Input for this task

——

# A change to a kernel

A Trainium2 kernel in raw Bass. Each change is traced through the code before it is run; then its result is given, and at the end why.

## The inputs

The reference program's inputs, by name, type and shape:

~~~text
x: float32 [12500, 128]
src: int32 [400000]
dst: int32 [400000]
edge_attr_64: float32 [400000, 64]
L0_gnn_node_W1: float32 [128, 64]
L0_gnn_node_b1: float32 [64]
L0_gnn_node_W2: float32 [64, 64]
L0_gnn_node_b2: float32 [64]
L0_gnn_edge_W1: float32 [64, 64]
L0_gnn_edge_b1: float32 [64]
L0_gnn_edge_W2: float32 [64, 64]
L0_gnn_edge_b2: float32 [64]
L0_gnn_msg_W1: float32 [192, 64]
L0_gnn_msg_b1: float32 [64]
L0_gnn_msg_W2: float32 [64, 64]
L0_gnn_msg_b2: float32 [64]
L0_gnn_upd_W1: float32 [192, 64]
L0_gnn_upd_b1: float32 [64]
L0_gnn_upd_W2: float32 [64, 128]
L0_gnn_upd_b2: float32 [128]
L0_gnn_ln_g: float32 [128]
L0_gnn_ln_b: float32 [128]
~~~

——

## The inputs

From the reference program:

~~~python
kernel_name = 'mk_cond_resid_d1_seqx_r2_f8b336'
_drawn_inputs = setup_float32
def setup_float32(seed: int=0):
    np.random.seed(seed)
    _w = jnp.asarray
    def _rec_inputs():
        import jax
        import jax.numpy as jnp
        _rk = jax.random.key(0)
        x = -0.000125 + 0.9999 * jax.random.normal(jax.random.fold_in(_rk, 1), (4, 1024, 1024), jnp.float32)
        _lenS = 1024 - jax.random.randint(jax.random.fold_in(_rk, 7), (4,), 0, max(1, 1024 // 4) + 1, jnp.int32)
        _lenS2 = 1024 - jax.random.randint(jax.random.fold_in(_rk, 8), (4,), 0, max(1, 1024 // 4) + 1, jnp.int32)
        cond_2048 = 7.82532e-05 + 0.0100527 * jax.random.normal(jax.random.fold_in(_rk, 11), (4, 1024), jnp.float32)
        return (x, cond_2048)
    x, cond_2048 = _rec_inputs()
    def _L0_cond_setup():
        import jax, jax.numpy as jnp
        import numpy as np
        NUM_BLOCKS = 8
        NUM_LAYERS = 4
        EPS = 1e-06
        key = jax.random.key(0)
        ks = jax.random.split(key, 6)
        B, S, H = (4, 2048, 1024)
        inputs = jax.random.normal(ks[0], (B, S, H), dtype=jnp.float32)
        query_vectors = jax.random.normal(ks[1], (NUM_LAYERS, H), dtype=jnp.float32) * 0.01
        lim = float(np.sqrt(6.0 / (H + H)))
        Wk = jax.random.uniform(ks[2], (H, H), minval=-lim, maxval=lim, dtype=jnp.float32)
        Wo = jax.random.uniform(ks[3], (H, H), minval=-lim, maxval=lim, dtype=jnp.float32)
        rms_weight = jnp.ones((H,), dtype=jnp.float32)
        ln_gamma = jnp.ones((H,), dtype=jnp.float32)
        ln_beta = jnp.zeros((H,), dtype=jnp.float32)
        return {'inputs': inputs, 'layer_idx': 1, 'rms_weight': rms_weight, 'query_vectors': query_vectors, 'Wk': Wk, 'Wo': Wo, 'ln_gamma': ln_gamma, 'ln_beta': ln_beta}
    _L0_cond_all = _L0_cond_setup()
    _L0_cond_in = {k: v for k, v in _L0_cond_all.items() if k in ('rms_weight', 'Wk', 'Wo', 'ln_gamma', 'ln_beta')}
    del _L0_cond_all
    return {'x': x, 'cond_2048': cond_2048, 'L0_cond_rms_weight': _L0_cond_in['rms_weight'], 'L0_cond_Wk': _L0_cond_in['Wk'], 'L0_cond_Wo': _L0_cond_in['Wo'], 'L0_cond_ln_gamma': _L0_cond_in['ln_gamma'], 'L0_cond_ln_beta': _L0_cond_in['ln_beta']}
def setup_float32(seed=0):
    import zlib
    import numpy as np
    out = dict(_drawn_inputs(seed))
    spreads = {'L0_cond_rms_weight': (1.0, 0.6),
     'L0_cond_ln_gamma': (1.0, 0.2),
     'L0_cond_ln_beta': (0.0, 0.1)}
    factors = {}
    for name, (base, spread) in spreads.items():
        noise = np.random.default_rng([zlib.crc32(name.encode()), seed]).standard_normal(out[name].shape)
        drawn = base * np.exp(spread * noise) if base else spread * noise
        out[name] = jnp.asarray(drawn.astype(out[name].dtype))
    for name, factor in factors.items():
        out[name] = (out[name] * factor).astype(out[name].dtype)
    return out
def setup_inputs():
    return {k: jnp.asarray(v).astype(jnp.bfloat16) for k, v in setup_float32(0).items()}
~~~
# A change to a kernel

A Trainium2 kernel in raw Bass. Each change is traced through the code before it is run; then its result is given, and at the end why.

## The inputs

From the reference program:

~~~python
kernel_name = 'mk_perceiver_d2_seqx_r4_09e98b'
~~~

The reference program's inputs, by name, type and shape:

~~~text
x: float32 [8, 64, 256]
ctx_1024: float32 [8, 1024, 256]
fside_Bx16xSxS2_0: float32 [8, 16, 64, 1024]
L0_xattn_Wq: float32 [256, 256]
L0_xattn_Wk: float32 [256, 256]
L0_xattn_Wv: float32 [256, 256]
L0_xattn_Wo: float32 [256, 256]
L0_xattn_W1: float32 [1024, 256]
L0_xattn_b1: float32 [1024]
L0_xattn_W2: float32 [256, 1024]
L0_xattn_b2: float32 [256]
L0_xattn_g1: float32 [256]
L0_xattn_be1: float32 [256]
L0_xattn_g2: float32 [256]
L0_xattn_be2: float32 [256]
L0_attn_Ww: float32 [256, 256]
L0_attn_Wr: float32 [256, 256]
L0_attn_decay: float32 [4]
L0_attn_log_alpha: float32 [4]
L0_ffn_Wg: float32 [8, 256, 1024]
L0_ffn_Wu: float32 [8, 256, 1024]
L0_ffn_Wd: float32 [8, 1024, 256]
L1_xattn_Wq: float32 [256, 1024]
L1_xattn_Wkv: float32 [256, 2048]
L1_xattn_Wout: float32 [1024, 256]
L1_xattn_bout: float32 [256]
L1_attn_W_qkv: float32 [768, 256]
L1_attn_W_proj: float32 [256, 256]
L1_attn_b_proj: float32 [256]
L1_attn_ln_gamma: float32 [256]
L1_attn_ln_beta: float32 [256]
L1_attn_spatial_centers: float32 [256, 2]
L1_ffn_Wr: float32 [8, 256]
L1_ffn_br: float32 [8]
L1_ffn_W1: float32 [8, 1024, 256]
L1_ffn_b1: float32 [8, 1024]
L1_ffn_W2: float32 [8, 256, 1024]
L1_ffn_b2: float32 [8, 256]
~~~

——

Work to complete
Within the material, find all lines that hold the word "base" and show them.

Written response
    for name, (base, spread) in spreads.items():
        drawn = base * np.exp(spread * noise) if base else spread * noise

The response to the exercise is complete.